I'm trying to run a command to remove require_once from php files from here (code below), but I am getting the error:

sed: can't read -: No such file or directory

I am in the correct folder; what's the problem?

find . -name '*.php' -not -wholename '*/Loader/Autoloader.php' \
  -not -wholename '*/Application.php' -print0 | \
  xargs -0 sed --regexp-extended --in-place 's/(require_once)/\/\/ \1/g'


If I run:

find . -name '*.php' -not -wholename '*/Loader/Autoloader.php' \
  -not -wholename '*/Application.php' -print0

I get:

find: invalid predicate `-wholename'

I tried this and it returned a list of all the files:

find . -name '*.php' -not -name '*/Loader/Autoloader.php' \
  -not -name '*/Application.php' -print0

But then changing the original to reflect this:

find . -name '*.php' -not -name '*/Loader/Autoloader.php' \
  -not -name '*/Application.php' -print0 | \ xargs -0 sed --regexp-extended --in-place 's/(require_once)/\/\/ \1/g'

Gives the error:

-bash: xargs: command not found

FYI, I'm running sed version 4.1.2 and I'm a bit a lost in the command line already, so please explain answers

  • 2
    Works for me. Replace "xargs -0 sed" with "xargs -0 echo sed". What's the output of that? Nov 11, 2010 at 16:18
  • Can't get past the -bash: xargs: command not found error
    – Ashley
    Nov 11, 2010 at 17:36
  • 1
    The -bash: xargs: command not found error is because of the backslash immediately before xargs. If you remove the backslash or if there's a newline after the backslash, it should work. Nov 11, 2010 at 22:31
  • @ Dennis, make that an answer and it's all yours. Worked a charm
    – Ashley
    Nov 11, 2010 at 22:42
  • 1
    Why are you piping find to xargs can't -exec do it for you? maybe read this question Nov 12, 2010 at 13:58

5 Answers 5


The error seems to indicate that sed tries to read from stdin. Have you tried just the find part to see if it returns any file?

  • 1
    If I modify the -wholename to -name it works (without the rest of the code)
    – Ashley
    Nov 11, 2010 at 17:37

Your second invocation doesn't make any sense, why the "\ " before the xarsg? You try to call a program called " xargs", and bash tells you it can't find it (note the double blank after the colon), which is hardly surprising.

To get rid of the error case where sed hangs when xargs returns zero files (because it's trying to read from stdin when there are no command line arguments), you should add -r to your xargs arguments.

  • It's from the Zend Framework docs, I didn't write it (and wouldn't know how)
    – Ashley
    Nov 12, 2010 at 21:41

What version of sed do you have? POSIX sed doesn't understand double-dash options, neither does minised, but GNU sed does.

For something more portable (and IMO nicer), try sed -i '/require_once/s![[:space:]]*!&// !'.

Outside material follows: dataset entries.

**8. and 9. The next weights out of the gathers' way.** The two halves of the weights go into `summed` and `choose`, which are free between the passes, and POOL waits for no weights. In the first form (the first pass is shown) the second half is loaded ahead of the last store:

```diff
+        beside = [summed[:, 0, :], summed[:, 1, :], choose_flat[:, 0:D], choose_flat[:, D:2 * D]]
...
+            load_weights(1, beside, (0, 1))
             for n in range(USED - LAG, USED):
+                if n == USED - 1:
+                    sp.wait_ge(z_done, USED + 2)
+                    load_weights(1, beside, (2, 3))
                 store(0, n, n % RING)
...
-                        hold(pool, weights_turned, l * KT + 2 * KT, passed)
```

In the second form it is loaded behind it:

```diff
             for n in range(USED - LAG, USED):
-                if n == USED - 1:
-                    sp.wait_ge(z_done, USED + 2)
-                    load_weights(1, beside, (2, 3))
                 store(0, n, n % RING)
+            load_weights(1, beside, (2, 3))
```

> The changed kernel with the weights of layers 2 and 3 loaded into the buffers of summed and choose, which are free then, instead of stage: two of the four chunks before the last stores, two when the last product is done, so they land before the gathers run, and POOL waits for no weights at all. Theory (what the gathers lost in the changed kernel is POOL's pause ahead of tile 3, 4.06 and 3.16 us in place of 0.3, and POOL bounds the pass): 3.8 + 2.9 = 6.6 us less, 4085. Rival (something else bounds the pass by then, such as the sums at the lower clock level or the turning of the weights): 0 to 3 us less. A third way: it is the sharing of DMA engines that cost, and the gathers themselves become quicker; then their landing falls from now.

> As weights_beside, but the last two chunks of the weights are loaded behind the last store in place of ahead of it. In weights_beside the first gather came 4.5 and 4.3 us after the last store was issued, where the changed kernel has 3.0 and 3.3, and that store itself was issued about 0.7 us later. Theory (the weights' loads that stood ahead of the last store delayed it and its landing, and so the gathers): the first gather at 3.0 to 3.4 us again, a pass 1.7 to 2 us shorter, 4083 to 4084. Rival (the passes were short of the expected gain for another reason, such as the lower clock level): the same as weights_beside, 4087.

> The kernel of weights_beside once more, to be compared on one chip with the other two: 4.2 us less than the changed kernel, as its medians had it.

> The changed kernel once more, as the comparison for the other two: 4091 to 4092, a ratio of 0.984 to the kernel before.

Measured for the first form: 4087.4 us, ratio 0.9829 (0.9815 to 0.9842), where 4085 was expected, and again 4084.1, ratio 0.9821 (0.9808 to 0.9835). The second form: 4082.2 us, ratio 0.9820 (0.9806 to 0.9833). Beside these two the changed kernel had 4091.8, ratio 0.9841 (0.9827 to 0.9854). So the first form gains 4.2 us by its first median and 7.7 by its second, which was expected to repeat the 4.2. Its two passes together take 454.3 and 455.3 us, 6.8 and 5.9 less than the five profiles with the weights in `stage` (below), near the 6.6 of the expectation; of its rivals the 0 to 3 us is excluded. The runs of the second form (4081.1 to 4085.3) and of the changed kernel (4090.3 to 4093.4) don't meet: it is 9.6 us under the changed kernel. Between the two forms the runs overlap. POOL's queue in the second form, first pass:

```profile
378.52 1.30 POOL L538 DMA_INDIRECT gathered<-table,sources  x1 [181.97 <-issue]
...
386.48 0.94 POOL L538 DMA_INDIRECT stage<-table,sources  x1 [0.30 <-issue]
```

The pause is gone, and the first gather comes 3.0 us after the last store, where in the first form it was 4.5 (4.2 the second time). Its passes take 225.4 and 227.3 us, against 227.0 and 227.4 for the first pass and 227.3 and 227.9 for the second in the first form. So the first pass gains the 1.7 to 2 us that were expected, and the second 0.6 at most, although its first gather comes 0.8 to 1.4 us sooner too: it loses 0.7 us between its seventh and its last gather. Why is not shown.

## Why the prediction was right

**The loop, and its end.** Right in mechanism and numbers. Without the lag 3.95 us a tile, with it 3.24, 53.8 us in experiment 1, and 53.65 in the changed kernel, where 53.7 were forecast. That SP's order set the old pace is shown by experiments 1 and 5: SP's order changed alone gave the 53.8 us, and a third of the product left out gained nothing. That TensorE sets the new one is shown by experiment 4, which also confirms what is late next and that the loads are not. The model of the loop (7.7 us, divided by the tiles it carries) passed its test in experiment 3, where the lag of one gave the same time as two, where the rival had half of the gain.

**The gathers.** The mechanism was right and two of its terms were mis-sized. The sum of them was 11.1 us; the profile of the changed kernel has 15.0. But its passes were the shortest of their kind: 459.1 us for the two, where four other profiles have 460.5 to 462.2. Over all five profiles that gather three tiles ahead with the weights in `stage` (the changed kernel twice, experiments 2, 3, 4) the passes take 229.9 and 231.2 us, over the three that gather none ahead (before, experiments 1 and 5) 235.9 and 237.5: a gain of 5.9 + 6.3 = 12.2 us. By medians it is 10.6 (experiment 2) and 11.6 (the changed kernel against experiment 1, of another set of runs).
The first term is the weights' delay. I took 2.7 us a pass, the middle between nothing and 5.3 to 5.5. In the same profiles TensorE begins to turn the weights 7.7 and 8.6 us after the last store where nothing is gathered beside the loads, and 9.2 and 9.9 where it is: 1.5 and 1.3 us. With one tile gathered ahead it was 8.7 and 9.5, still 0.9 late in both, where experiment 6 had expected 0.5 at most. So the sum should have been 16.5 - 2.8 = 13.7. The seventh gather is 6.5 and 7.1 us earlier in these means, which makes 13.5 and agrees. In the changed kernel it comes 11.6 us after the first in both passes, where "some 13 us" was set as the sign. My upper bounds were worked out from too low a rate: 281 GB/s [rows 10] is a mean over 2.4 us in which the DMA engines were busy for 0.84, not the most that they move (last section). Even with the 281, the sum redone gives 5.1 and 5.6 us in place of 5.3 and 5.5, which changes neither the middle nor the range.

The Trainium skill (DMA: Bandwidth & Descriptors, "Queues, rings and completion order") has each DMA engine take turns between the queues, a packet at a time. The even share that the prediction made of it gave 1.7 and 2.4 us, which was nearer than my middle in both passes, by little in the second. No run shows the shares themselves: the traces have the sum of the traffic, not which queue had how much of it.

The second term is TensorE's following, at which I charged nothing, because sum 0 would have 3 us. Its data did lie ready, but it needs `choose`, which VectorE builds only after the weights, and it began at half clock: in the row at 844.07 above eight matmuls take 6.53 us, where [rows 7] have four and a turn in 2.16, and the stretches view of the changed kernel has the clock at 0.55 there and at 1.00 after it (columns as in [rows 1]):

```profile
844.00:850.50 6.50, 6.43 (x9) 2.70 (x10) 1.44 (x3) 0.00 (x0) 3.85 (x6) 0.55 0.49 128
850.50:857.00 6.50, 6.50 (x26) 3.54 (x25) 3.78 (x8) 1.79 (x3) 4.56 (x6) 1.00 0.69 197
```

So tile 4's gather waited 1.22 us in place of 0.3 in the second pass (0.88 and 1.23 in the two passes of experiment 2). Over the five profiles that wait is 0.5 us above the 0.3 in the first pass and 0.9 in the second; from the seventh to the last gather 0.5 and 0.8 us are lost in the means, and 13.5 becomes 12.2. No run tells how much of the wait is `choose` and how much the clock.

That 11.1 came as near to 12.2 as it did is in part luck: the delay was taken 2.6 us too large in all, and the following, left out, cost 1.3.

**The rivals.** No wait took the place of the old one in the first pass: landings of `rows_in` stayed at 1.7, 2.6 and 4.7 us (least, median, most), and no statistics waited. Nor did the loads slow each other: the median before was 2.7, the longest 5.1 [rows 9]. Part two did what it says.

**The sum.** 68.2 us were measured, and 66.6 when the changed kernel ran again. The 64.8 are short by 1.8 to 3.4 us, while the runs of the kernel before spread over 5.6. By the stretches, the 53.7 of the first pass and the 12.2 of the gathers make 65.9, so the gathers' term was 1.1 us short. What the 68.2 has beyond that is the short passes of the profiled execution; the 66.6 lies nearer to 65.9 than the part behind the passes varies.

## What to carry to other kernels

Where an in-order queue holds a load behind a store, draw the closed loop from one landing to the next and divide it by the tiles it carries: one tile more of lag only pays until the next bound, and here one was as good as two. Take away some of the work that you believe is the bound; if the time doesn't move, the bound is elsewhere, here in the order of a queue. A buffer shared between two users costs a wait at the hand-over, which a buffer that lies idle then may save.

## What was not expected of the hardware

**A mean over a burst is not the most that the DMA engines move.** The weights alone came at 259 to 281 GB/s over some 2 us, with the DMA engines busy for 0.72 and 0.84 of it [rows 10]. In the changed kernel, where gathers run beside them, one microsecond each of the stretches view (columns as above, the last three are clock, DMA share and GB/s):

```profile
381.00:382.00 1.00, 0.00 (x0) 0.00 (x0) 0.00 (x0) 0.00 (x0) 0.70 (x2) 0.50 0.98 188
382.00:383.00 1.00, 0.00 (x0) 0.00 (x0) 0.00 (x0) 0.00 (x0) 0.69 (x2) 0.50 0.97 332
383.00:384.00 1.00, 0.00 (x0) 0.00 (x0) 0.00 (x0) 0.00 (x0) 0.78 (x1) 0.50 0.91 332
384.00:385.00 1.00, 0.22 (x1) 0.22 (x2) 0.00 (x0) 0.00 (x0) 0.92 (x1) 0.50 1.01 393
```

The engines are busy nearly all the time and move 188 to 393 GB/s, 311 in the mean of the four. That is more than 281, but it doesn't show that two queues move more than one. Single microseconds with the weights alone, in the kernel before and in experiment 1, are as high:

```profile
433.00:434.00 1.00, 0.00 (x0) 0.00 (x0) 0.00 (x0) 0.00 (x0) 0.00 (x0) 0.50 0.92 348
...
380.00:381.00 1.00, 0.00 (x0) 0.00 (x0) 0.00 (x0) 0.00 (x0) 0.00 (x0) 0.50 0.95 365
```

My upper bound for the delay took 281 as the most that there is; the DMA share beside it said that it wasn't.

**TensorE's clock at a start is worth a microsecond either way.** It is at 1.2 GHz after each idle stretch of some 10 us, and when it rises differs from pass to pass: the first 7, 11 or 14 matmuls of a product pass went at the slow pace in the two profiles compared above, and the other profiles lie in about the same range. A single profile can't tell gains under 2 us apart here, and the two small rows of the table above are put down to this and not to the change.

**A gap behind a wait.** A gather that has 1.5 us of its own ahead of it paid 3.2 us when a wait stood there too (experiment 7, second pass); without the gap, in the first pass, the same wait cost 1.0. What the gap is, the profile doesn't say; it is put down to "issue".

  • I don't think sed -i is any more portable than sed --in-place, it's a GNU extension anyway. FreeBSD also has it, but the suffix argument is compulsory, to you have to write sed -i .bak or sed -i ''. Nov 11, 2010 at 16:42
  • sed v4.1.2, please see question for update
    – Ashley
    Nov 11, 2010 at 17:35

I prefer perl -pi.bak for these sorts of cases.

FMTYEWTK at http://www.perl.com/pub/2004/10/14/file_editing.html

(FMTYEWTK stands for Far More Than You Ever Wanted To Know)


Unfortunately, the page that the question links to has gone away, so I can't check the original command. Instead, I will do some guessing.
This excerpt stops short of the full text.